Trustee recruitment shares the same governance intent as commercial NED recruitment — placing experienced, independent board-level individuals to provide oversight and challenge — but the practical context is different in several important respects.

Remuneration. Under Charity Commission guidance, charity trustees cannot be paid for their trustee role without specific authorisation from the Commission or explicit power in the charity’s governing document. Most trustee roles in the pure charity sector are therefore unremunerated — the candidate motivation is cause-related commitment rather than financial return. This fundamentally changes the candidate pool: the most suitable trustees for a given mandate are often people with a personal connection to the cause or sector, not simply the most commercially experienced board directors available.

Legal duties. Charity trustees owe duties under charity law as well as, for charitable companies and CIOs, under company law. Their primary legal obligation is to act in the best interests of the charity and its beneficiaries — a duty that can create genuine tension with commercial governance instincts. Candidates from the commercial world who have not previously served as charity trustees sometimes underestimate this difference. We assess it specifically in trustee candidate interviews.

Governance framework. Trustees operate under the Charity Commission’s governance expectations — including the Charity Governance Code — rather than the FRC or QCA codes that apply to commercial company boards. The Code covers board effectiveness, diversity, integrity, openness and accountability, and provides the governance benchmark against which trustee boards should self-assess. We advise clients on the Code’s specific requirements for the trustee composition and board structure relevant to their organisation.

Volunteer availability. Trustee roles require genuine time commitment — board meetings, subcommittee work, preparation and, for committee chairs, additional accountability. Candidates for unremunerated roles must balance this commitment against professional and personal obligations without the financial return that justifies a NED’s time investment. Assessing genuine availability and sustained commitment for a trustee role requires a different conversation than negotiating the time commitment for a paid NED appointment.

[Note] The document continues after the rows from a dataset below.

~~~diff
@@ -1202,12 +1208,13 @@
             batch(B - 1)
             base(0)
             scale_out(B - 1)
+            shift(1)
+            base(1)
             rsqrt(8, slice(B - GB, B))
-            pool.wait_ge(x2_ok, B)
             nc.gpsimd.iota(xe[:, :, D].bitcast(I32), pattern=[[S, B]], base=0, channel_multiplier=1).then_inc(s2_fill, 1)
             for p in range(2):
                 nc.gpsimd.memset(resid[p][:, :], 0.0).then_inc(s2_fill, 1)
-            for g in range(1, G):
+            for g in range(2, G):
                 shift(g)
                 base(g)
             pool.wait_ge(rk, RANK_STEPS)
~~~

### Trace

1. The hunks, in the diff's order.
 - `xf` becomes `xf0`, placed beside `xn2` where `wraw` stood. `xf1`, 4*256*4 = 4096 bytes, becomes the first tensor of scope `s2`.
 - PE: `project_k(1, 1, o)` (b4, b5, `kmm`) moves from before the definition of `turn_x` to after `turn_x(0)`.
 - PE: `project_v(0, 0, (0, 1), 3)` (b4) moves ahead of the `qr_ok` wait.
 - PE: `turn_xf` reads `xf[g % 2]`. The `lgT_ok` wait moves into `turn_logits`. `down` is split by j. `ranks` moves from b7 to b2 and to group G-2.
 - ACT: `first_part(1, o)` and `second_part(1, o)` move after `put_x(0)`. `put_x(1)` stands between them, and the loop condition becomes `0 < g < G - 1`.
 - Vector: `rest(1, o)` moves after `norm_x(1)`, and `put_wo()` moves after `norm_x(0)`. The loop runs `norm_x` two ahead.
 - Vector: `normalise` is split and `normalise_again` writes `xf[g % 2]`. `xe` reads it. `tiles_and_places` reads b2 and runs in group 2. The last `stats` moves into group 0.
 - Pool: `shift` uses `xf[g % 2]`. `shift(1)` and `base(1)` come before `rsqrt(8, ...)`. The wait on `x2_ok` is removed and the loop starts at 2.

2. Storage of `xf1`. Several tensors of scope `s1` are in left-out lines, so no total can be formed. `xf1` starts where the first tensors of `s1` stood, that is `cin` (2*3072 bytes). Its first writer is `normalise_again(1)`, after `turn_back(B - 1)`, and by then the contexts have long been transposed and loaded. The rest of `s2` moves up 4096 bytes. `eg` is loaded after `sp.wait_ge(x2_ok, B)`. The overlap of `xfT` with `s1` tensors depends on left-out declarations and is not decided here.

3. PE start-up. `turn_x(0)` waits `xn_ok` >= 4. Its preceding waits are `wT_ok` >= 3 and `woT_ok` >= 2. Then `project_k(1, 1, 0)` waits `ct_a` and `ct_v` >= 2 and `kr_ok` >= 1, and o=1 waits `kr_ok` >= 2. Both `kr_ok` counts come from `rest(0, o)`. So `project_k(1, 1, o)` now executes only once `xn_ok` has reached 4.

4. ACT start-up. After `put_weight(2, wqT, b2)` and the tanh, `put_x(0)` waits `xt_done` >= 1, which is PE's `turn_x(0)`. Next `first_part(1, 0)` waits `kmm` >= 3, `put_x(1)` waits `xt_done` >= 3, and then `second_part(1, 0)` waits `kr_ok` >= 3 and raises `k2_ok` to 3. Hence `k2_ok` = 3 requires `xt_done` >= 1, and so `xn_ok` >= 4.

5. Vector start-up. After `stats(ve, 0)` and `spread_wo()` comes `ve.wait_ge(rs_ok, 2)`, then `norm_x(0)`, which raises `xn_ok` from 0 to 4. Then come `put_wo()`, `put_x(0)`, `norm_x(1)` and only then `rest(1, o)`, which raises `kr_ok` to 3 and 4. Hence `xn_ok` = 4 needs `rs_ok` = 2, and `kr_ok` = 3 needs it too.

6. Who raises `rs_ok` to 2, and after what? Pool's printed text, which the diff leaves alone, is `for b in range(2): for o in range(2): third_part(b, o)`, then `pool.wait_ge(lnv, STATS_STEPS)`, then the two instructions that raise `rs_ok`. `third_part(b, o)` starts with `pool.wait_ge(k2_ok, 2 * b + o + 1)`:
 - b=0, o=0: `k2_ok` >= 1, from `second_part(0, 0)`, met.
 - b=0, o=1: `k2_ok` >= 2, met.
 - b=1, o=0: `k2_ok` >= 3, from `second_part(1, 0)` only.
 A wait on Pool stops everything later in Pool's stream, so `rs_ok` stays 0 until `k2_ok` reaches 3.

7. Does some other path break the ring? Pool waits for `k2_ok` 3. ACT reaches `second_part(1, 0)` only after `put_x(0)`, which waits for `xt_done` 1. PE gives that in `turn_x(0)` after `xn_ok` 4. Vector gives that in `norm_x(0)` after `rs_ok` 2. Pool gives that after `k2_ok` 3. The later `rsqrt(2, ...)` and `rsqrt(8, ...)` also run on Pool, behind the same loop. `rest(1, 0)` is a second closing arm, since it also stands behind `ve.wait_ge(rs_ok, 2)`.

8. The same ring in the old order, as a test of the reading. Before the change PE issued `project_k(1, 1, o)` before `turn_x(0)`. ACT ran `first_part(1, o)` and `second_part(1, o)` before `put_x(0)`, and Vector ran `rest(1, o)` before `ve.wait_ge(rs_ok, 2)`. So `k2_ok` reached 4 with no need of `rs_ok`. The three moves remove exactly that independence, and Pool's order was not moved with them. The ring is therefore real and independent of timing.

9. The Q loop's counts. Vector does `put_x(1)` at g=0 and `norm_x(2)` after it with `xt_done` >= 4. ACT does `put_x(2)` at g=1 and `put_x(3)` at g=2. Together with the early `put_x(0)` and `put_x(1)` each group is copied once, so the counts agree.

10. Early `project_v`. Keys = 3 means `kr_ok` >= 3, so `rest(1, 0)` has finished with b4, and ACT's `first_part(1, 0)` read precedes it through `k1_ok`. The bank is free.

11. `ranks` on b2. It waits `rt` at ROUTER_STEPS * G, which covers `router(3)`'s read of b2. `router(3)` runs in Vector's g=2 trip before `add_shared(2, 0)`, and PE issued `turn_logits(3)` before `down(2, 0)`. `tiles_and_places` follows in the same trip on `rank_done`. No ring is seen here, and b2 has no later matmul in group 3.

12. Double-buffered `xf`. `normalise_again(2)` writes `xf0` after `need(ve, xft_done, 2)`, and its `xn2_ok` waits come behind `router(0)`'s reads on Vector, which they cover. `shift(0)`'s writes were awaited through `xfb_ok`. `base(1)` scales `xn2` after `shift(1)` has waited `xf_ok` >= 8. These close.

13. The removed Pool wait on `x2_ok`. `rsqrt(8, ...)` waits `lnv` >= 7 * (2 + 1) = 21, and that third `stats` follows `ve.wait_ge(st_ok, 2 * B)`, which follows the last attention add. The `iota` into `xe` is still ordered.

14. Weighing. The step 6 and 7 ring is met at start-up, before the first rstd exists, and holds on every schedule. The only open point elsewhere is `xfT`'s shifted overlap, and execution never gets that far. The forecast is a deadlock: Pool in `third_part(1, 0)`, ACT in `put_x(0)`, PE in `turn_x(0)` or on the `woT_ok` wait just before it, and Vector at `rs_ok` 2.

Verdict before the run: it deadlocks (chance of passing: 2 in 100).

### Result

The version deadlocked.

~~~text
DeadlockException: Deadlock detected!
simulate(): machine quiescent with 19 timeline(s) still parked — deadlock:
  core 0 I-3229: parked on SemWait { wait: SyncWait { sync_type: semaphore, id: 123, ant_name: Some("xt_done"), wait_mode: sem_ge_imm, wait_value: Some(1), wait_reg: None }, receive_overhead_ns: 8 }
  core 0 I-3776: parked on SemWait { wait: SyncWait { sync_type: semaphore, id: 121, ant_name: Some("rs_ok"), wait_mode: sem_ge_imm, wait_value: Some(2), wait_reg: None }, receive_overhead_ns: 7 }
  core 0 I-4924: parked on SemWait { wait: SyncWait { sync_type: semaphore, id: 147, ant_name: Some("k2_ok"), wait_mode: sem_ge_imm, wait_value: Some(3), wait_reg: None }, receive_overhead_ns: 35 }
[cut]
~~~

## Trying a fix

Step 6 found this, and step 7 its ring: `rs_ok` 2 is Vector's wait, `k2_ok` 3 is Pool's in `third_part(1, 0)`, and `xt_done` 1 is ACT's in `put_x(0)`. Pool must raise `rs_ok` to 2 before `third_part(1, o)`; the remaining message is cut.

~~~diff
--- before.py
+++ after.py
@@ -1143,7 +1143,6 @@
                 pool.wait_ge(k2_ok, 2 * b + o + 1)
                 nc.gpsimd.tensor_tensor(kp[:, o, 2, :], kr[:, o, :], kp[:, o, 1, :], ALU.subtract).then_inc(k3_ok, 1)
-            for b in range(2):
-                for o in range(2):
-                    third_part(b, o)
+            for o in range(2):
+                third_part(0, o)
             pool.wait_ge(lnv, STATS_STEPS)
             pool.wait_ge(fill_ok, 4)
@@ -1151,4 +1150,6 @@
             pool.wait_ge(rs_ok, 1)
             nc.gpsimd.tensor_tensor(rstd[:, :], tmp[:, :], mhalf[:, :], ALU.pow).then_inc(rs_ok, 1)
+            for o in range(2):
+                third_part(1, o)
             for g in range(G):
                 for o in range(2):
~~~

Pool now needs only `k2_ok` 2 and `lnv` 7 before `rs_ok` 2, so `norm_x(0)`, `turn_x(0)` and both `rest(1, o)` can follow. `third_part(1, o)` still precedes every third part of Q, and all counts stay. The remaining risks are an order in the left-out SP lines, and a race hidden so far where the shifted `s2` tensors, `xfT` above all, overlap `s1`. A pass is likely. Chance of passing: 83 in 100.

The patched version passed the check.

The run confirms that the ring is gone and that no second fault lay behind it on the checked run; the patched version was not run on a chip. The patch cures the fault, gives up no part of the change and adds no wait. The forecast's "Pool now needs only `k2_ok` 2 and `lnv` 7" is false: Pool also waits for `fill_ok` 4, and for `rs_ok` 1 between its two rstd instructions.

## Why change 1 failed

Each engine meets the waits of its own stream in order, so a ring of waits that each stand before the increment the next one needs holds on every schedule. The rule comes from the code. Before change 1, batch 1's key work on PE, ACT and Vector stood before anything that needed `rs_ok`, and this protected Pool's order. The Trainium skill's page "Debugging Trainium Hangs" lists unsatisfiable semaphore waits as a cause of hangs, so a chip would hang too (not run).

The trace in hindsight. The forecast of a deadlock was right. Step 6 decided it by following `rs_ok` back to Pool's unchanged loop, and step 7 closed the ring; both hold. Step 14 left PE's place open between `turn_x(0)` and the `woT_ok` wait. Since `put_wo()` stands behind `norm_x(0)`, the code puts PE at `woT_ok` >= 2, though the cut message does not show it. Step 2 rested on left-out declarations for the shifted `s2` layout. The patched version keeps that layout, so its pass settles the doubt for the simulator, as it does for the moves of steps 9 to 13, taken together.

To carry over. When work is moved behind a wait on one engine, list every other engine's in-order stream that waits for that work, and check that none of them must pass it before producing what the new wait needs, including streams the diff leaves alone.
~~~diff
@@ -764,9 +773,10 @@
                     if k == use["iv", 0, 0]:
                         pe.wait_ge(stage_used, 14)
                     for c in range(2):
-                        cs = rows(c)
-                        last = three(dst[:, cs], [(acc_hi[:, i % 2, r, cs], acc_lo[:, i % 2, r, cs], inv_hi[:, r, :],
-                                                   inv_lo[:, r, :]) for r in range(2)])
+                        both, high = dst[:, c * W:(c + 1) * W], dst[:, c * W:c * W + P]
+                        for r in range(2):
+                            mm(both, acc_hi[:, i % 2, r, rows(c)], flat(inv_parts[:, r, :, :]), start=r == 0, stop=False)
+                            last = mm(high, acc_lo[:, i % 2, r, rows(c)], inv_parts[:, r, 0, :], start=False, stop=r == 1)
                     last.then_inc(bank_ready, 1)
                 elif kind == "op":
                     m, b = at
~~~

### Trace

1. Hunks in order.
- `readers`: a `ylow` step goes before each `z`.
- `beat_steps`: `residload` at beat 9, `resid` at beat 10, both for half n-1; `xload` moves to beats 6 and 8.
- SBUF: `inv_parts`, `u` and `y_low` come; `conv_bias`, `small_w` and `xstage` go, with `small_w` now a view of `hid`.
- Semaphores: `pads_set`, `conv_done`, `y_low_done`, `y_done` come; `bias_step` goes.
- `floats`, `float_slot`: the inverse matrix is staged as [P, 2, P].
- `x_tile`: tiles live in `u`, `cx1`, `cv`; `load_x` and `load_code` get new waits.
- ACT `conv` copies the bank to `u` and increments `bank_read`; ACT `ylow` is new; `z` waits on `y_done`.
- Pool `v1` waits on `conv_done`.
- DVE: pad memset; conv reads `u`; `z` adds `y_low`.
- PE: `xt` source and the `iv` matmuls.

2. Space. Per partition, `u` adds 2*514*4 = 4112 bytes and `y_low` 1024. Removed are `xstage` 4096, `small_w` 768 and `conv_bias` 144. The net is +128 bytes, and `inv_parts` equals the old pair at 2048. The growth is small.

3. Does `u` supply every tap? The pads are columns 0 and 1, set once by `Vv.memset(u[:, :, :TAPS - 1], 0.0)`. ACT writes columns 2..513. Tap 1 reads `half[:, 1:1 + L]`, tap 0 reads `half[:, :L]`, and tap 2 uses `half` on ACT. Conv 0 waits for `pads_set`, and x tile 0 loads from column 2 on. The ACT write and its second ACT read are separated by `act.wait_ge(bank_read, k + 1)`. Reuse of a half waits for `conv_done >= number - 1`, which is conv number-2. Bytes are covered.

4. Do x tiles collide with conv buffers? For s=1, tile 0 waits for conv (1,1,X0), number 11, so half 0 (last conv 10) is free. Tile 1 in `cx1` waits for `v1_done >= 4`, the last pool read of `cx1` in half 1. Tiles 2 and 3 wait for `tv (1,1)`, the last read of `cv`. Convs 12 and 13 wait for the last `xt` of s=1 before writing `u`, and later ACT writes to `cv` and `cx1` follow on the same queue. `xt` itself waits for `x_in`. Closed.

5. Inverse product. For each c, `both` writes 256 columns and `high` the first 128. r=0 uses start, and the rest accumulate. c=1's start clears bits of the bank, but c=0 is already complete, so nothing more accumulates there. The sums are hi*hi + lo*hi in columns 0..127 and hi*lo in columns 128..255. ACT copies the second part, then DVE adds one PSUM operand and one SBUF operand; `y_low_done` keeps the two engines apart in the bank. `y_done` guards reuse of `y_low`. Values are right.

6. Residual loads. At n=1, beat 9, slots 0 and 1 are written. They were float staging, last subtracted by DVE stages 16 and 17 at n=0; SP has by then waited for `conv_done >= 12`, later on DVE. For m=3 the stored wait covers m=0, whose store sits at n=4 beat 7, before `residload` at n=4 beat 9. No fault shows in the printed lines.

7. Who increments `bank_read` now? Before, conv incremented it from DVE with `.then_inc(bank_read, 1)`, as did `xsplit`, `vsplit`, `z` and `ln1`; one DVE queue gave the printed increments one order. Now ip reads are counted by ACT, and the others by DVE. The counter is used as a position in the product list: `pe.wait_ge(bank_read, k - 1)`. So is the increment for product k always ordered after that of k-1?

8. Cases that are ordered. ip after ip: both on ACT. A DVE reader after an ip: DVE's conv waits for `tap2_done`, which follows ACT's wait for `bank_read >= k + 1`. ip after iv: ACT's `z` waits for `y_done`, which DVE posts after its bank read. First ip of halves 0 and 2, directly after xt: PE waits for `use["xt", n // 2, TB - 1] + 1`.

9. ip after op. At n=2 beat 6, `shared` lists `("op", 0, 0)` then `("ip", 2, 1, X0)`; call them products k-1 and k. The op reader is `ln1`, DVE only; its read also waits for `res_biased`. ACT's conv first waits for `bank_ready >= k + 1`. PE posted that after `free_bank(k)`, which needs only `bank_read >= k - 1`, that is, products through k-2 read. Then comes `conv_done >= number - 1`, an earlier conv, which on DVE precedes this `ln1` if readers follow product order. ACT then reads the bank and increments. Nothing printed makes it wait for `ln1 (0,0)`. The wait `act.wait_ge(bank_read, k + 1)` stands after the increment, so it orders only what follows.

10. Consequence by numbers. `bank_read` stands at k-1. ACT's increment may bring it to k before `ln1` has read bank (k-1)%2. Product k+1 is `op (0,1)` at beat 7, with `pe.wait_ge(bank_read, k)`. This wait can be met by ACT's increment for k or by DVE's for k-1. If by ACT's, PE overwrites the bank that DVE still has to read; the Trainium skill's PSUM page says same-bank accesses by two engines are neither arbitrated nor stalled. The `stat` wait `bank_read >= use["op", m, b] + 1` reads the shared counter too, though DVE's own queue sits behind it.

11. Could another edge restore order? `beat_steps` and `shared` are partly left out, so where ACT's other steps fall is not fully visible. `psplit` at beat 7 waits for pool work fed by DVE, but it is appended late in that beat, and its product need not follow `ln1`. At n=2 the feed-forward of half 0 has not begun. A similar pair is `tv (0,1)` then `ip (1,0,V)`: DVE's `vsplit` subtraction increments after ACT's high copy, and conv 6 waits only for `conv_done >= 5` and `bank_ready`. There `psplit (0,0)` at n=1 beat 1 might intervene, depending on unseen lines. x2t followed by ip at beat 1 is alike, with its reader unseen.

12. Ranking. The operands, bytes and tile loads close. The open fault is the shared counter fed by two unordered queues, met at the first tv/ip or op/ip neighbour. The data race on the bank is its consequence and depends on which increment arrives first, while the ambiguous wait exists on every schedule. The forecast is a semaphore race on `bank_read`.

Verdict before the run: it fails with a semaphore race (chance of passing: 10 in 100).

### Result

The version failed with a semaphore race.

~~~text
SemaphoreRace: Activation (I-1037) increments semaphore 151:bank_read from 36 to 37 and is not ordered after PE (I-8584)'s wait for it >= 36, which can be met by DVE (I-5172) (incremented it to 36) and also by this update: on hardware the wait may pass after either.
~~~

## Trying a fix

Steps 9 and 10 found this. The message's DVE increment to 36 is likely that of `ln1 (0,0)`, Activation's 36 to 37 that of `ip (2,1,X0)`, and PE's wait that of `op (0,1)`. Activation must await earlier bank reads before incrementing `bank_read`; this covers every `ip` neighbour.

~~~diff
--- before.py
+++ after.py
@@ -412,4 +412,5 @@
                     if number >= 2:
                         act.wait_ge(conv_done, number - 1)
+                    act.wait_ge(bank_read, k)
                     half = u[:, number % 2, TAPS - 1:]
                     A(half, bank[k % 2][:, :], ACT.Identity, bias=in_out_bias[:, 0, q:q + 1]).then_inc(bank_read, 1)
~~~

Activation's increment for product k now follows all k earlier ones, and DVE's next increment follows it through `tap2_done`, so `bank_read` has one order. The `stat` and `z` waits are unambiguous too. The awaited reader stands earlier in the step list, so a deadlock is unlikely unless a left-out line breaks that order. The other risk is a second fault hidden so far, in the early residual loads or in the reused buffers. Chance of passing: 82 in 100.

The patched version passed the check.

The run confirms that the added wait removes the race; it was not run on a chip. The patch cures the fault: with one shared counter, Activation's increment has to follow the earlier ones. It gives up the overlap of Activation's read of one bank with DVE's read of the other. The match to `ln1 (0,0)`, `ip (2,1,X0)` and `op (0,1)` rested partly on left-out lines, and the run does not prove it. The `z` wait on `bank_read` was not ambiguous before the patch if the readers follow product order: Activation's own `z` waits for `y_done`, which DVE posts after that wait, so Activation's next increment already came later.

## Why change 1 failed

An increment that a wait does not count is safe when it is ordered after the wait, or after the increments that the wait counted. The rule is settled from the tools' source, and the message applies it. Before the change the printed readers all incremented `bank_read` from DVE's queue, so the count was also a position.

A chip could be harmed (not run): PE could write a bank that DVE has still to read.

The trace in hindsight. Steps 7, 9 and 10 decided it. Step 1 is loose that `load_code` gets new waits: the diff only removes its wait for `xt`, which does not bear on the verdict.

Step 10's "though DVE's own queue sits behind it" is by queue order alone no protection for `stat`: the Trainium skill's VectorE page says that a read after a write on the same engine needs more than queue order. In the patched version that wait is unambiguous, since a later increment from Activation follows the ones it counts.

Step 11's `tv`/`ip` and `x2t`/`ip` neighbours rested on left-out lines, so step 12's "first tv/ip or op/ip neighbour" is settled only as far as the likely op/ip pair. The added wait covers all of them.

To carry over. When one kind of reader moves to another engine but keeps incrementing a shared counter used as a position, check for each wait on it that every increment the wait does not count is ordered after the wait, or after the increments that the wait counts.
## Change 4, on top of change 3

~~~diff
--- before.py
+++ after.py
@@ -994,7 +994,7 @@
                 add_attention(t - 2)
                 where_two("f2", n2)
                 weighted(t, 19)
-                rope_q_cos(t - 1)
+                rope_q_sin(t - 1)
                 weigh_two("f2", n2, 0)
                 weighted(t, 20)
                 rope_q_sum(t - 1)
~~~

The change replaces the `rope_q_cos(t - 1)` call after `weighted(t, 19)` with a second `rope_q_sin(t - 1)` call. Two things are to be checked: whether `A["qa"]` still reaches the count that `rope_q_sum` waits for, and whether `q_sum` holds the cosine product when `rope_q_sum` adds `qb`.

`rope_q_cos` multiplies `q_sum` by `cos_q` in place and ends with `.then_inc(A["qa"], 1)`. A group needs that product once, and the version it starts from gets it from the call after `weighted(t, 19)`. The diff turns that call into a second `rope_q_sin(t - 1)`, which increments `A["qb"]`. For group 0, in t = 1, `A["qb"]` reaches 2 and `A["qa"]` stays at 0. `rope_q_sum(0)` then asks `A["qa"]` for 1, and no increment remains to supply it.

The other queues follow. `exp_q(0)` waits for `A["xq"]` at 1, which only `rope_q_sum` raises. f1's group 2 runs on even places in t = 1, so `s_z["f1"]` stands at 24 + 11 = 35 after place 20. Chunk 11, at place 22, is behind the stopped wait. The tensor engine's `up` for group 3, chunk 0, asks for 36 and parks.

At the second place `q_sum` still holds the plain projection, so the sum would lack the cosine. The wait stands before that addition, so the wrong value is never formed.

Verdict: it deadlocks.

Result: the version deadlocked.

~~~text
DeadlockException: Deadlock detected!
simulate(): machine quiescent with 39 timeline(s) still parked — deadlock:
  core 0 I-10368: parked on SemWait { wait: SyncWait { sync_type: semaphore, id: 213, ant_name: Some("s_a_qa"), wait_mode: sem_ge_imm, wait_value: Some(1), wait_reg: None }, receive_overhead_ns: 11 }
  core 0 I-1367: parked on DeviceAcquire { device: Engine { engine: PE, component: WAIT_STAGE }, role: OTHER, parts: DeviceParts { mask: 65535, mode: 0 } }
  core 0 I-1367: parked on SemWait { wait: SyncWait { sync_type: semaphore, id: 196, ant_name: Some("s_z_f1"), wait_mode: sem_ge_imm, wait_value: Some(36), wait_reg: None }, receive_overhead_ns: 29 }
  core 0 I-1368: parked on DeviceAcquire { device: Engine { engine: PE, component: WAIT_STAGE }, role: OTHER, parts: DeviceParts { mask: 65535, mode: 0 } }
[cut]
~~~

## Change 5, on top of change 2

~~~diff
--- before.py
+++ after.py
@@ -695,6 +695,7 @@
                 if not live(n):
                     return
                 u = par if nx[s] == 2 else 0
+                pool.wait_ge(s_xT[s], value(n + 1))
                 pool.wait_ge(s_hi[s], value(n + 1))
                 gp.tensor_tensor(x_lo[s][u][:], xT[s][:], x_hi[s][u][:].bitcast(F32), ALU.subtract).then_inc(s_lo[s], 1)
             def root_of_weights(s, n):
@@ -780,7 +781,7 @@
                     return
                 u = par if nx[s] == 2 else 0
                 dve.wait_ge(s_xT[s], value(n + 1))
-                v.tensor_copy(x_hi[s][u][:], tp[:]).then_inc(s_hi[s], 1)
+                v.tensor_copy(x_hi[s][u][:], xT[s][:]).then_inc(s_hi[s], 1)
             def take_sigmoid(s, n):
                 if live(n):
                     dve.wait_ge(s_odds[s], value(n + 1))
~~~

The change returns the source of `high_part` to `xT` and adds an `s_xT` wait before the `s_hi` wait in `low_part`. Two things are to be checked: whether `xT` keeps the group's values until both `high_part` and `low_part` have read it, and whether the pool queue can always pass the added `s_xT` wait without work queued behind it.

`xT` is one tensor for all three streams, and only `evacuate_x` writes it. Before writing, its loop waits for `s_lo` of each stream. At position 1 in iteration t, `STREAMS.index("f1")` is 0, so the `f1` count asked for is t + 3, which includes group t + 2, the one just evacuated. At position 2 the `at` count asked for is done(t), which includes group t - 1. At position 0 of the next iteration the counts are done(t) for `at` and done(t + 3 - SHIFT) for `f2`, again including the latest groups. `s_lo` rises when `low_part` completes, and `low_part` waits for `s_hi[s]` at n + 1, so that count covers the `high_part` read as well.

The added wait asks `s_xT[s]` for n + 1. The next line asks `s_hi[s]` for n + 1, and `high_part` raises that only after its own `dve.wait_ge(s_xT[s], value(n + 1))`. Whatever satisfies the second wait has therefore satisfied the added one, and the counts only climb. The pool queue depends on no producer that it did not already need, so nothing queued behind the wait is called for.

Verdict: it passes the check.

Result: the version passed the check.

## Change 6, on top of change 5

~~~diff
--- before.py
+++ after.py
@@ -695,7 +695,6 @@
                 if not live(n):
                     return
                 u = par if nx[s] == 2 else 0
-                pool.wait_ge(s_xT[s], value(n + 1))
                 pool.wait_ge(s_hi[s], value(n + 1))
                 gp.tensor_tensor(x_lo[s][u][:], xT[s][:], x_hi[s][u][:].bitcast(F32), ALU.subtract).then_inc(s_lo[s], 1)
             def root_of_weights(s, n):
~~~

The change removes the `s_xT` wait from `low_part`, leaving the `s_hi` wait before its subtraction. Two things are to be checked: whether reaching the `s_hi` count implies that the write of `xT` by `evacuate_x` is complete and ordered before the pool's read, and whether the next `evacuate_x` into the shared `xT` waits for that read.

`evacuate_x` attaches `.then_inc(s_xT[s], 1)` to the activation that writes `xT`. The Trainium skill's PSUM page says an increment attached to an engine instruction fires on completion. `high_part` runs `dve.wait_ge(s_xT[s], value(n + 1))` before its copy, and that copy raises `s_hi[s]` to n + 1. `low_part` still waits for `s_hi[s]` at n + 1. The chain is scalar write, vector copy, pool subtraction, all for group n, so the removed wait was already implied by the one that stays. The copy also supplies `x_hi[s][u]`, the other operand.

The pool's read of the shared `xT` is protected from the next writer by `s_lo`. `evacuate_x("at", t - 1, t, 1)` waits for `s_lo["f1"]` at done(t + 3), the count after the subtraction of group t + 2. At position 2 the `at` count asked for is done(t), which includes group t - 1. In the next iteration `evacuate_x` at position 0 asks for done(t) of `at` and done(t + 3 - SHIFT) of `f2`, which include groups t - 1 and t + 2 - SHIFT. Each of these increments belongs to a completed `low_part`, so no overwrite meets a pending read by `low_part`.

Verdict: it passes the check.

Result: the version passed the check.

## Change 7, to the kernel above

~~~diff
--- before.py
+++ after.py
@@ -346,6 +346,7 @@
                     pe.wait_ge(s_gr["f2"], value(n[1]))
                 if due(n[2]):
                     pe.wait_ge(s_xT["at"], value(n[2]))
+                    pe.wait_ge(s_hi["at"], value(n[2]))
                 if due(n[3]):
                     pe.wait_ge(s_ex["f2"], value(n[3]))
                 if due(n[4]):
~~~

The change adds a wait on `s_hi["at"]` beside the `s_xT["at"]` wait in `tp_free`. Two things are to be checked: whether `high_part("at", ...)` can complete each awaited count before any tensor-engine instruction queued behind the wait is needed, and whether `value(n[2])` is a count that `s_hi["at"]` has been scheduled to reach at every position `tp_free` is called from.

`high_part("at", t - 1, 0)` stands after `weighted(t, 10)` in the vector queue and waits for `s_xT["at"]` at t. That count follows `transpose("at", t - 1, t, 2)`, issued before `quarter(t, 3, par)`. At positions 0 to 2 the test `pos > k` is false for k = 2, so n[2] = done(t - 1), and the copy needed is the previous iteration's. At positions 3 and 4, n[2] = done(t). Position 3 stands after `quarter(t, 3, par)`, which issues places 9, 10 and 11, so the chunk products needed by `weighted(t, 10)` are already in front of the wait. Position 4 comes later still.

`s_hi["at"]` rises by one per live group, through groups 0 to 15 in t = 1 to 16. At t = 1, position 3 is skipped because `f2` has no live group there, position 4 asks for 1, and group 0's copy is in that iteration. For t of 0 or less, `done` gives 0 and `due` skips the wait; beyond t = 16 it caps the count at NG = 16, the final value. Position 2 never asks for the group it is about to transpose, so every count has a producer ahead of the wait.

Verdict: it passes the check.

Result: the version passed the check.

Types of Trustee We Recruit

Finance-qualified trustees and treasurers. The most commonly requested trustee profile across the sector. Charities require at least one trustee with genuine financial expertise — the ability to review management accounts, understand the audit, assess the charity’s financial risk and provide informed oversight of the finance function. The most sought-after profile is a qualified accountant with current or recent audit committee experience, ideally in a charity or public sector context. NED Capital’s connection to the commercial finance director market through our sister firm FD Capital gives us particular depth in sourcing finance-qualified trustee candidates.

Charity chairs. The chair of a charity board carries specific responsibilities — leading the board, managing the relationship between the board and the chief executive, and often acting as the principal point of contact with the Charity Commission and major funders. Charity chair searches require candidates with prior charity governance experience, the interpersonal skills to lead a volunteer board and, ideally, familiarity with the particular mission or beneficiary group of the organisation. We run charity chair searches as separate mandates from standard trustee searches, with a longer timeline and more extensive candidate engagement.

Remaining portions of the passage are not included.